April: "'Tis Pity She's A Whore" -- (Rude Guerrilla Theater Company, Santa Ana) -- When that bloody beef heart hurled by a cast member skidded to a stop near my feet in this gnarly production of John Ford's 17th Century gore fest, I knew all at once that Orange County theater would never be the same. And was I glad! Rude G helped solidify its growing reputation as Orange Countys most visionary small theater with this unflinching, in-ya-face presentation of incest, treachery, and about six gallons of stage blood.

April: "The Fever" (Fritz Theater, San Diego) -- Karin Williams' staging of Wallace Shawn's one-person meditation on the trials and travesties of class guilt in the Fritz's little brick-lined cavern in the Gaslight District was grassroots theater at its finest. Her choice of adding three mute dancers to punctuate and counterpoint Bryan Bevell's sweaty angst was truly inspired.

May: "Six at Eight" (West Coast Ten-Minute Play Festival at the Vanguard Theatre) -- Like the dorky-looking girl next door who blossoms into a beautiful woman, Jill Forbath Roden's annual short play fest came of age in 1999 with the freshest and most challenging collection of short plays I saw anywhere in Orange County. As colleague Mark Jonas noted in his review, seeing winner Caridad Svich produced on an O.C. stage was a "little like bumping into Emiliano Zapata down at the Claim Jumper."

June: "Chesapeake" (New York Stage and Film, Vassar College) -- Described by director Max Mayer as being "like the most entertaining, talented member of the...tribe...telling a story to the group" Lee Blessing's brilliant symphony for one was nothing short of transcendent in its breathtaking exploration of art, politics, religion, and a dog named Lucky.

November: "Deviant Craft" (Cal State Fullerton) -- As far as a complete immersion into pure theatricality, there was simply nothing quite like this interactive anarchy from playwright W. David Hancock. Flawed, brilliant, chaotic, vulnerable, director Terry Walcutt's realization of Hancock's passionate exploration of the fragile yet resilient nature of the human spirit was unrivaled in 1999 in maximizing the unique power of live theater.

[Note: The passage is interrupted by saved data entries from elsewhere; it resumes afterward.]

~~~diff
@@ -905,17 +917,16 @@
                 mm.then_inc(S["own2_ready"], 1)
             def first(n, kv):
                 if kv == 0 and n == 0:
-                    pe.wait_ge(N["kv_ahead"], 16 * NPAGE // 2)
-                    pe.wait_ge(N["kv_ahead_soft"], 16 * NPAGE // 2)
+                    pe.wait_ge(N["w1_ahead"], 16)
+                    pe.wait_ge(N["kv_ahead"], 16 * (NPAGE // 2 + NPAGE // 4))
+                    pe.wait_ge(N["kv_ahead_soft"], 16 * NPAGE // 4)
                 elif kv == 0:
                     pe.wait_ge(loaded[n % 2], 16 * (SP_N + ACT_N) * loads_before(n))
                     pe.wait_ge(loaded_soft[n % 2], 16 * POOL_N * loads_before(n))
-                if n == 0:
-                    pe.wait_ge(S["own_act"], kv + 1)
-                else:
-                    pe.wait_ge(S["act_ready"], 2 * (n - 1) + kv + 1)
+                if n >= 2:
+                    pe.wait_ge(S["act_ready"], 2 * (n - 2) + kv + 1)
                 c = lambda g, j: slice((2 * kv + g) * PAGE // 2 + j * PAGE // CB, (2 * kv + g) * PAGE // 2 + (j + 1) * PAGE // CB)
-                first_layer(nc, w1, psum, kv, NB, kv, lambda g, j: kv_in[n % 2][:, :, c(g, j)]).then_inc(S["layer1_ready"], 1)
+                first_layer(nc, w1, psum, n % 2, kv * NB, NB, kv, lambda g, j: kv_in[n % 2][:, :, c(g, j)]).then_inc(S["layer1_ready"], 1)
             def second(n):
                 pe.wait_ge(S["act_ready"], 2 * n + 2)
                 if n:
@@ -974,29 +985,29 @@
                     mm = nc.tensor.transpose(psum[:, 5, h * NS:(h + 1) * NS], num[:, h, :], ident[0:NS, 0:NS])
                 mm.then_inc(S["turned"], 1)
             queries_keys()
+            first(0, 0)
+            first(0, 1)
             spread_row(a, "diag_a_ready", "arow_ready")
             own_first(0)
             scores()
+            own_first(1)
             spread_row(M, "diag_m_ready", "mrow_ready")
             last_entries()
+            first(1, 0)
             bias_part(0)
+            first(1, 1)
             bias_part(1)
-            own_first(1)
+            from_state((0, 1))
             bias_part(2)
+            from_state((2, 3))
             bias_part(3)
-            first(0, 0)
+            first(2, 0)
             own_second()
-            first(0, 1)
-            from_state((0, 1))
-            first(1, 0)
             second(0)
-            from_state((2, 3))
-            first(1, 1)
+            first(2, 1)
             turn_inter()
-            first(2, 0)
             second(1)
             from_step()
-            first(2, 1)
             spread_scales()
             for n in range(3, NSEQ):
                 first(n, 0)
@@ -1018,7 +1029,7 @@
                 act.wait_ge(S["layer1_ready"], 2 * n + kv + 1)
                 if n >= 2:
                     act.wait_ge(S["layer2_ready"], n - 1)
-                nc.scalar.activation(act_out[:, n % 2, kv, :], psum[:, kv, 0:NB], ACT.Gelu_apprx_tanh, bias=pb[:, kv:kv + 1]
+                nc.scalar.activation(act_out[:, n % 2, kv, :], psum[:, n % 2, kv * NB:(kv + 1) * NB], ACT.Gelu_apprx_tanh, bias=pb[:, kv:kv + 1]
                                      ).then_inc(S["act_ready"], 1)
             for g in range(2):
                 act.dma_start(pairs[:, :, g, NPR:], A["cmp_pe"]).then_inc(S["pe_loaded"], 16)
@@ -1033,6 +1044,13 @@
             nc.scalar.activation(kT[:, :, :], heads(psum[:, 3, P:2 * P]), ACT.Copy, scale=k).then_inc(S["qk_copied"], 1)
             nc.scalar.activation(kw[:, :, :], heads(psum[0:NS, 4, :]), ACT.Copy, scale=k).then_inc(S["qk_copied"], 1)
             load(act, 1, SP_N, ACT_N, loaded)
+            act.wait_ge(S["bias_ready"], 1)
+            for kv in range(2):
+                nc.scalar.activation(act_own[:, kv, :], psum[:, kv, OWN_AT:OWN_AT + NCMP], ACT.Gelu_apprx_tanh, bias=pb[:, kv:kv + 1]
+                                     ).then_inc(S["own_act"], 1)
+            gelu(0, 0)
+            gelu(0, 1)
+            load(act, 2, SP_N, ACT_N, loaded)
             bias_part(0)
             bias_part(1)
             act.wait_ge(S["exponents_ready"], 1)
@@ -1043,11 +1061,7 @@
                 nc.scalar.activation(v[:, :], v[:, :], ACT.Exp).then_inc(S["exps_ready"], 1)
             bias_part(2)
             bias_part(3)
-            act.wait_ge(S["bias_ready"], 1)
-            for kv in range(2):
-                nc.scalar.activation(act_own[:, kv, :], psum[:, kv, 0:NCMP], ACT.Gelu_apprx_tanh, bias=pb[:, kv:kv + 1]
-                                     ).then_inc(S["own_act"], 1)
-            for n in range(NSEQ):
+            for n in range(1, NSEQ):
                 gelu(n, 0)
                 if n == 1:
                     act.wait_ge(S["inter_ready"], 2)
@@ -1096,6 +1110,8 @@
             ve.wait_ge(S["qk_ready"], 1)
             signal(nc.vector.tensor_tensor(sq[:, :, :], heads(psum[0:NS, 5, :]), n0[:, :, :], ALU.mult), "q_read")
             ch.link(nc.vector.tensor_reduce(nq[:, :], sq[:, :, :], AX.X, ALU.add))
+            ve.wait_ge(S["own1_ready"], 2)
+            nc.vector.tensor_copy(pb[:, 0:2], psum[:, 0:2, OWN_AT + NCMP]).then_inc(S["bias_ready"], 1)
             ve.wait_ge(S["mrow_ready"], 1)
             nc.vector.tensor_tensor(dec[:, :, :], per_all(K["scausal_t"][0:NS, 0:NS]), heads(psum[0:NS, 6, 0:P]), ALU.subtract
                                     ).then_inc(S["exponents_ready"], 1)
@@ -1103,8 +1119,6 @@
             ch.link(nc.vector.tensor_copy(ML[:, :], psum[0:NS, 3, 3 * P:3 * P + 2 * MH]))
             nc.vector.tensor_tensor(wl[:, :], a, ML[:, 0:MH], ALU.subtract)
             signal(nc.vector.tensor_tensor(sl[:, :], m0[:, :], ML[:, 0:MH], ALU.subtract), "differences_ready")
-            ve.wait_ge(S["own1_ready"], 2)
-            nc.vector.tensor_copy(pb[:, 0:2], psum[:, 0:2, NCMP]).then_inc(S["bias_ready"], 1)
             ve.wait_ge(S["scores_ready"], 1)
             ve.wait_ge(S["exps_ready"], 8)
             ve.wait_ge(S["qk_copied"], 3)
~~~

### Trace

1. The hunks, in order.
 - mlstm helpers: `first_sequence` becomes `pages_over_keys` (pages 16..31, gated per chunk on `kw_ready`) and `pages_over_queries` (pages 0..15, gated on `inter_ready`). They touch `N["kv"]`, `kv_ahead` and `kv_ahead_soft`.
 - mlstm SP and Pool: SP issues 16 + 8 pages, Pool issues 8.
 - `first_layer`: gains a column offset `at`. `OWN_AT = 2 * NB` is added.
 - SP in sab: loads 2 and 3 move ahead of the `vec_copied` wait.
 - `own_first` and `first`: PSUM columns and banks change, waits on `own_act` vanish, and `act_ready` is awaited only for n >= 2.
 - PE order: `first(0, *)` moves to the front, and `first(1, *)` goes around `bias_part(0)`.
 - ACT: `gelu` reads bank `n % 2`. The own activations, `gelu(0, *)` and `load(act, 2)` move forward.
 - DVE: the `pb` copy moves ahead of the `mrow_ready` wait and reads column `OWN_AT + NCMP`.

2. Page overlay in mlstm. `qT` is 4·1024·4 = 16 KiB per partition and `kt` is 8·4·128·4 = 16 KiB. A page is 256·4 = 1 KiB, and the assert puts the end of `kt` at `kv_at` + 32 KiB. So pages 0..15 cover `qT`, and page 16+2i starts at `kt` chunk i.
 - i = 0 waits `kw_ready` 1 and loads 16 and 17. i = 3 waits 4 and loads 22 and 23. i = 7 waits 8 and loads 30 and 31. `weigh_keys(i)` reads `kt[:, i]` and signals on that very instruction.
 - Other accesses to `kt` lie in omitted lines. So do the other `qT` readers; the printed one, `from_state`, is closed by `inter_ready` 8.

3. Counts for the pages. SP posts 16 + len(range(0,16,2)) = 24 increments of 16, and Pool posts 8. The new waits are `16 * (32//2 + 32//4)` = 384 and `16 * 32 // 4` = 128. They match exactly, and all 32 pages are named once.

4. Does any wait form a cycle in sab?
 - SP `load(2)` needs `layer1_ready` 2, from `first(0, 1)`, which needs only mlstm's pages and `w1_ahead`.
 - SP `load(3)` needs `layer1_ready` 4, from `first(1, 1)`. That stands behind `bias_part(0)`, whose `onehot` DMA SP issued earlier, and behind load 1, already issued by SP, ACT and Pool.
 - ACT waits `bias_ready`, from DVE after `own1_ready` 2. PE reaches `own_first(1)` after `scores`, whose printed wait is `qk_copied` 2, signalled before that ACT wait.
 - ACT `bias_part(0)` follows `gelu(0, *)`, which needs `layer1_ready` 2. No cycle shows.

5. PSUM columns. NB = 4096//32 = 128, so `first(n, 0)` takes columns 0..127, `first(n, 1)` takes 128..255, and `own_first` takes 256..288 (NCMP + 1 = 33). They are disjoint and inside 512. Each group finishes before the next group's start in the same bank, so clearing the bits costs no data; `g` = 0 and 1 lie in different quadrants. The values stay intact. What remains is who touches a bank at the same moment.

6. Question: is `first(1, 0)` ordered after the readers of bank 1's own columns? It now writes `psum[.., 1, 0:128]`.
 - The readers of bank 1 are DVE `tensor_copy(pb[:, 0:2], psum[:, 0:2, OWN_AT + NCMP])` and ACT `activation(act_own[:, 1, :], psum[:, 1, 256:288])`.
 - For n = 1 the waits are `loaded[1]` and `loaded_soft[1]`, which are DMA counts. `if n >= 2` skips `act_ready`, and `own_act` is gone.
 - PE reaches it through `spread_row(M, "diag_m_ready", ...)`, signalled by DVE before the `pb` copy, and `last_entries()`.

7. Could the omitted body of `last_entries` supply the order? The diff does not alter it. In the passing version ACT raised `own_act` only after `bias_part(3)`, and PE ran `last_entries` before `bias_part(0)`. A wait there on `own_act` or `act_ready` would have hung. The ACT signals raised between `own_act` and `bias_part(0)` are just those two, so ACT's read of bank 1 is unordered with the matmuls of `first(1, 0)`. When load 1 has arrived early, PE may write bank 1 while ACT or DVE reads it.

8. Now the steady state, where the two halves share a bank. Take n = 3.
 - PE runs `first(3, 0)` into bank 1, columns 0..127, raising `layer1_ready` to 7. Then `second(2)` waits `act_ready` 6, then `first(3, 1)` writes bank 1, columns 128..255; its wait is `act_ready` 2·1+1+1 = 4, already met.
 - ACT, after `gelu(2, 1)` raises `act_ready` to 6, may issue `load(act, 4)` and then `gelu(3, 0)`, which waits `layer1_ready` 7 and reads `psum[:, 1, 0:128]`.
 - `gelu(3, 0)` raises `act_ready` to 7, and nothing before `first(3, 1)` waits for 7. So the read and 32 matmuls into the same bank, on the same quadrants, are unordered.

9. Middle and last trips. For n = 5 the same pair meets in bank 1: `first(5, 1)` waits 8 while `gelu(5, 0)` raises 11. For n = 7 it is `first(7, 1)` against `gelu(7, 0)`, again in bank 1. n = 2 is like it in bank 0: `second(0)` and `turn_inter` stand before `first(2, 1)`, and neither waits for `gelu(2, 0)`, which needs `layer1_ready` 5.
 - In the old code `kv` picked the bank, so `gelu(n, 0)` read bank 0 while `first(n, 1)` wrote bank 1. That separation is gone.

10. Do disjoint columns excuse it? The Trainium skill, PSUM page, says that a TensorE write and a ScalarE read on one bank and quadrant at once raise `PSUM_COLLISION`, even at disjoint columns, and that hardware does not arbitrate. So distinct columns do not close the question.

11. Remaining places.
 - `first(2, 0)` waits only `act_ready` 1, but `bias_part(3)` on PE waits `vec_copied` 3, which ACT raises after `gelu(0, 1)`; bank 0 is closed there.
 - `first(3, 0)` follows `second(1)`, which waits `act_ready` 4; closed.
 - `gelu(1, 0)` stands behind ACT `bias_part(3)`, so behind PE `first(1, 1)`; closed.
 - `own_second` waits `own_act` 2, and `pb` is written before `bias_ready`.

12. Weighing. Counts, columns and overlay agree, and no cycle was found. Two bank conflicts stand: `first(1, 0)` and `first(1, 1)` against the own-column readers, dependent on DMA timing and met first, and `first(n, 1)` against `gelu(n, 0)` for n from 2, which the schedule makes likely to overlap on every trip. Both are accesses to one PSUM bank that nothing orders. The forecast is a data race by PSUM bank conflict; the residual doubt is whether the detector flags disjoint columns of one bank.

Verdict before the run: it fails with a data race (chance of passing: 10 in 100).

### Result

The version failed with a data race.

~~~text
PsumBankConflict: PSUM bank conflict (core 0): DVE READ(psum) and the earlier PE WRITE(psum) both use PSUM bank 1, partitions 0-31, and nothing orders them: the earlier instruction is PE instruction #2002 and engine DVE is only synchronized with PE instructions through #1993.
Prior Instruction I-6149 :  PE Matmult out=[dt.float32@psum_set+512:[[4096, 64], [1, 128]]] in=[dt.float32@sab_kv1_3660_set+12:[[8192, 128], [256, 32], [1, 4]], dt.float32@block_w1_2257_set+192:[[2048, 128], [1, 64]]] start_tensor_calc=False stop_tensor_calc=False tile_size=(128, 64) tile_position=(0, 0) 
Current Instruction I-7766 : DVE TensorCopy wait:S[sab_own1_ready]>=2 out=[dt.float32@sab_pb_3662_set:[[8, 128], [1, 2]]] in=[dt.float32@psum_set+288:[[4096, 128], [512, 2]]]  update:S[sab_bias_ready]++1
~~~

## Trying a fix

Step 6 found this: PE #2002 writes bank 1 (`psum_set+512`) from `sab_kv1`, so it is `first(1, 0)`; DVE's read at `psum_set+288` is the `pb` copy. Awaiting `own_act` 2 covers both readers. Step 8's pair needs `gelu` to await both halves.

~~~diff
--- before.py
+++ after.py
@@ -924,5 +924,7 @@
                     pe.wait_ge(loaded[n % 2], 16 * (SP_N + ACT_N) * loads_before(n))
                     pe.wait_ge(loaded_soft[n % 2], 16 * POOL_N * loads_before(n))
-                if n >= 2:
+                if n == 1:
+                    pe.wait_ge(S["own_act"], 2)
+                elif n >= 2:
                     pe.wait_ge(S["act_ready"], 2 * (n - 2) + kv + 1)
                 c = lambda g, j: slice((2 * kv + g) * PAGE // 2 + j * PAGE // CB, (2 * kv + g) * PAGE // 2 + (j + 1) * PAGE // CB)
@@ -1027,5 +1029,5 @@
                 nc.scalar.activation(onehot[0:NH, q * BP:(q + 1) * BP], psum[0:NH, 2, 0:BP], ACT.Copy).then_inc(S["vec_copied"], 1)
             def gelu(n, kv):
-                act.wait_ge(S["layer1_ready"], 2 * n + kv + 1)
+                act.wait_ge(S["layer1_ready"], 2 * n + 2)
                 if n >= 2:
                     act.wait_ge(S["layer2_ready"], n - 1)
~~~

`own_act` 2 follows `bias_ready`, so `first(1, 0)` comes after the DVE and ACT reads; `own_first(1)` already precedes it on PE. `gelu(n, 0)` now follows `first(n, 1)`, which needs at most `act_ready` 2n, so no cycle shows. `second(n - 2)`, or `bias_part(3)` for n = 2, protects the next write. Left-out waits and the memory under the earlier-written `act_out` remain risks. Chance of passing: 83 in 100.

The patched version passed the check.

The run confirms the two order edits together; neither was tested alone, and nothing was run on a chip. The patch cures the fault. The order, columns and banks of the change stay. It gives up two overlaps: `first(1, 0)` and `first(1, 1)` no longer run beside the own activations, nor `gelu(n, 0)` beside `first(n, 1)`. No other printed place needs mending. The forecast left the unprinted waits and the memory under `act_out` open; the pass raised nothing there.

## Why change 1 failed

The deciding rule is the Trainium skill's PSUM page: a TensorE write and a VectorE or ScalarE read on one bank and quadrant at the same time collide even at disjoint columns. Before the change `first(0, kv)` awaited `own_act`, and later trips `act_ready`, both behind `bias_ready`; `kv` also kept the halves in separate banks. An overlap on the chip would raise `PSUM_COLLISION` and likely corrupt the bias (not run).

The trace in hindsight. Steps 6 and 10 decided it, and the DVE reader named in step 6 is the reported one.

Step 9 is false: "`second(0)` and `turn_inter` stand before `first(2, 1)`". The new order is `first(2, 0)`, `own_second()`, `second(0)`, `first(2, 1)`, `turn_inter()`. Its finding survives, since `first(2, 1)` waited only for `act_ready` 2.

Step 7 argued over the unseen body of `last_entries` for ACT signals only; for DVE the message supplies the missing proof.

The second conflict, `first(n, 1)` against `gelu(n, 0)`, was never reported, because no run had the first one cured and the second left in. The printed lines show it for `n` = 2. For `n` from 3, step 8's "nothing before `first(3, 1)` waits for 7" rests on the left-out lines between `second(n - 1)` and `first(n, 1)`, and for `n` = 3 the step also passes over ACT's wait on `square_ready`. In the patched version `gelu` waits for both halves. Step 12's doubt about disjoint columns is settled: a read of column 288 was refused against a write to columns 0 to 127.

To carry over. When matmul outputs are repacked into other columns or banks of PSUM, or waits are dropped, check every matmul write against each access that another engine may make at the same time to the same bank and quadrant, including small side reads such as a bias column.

December: "Six Degrees of Separation" -- (Cal State Fullerton) -- A finely-polished comic sheen is only one layer of several working simultaneously in John Guare's resonant examination of the social, racial and monetary degrees that both bind and separate us. Director Dean Hess had everyone tuned to the same frequency in this extraordinary mounting of what will certainly go down as one of the great plays of the 1990s.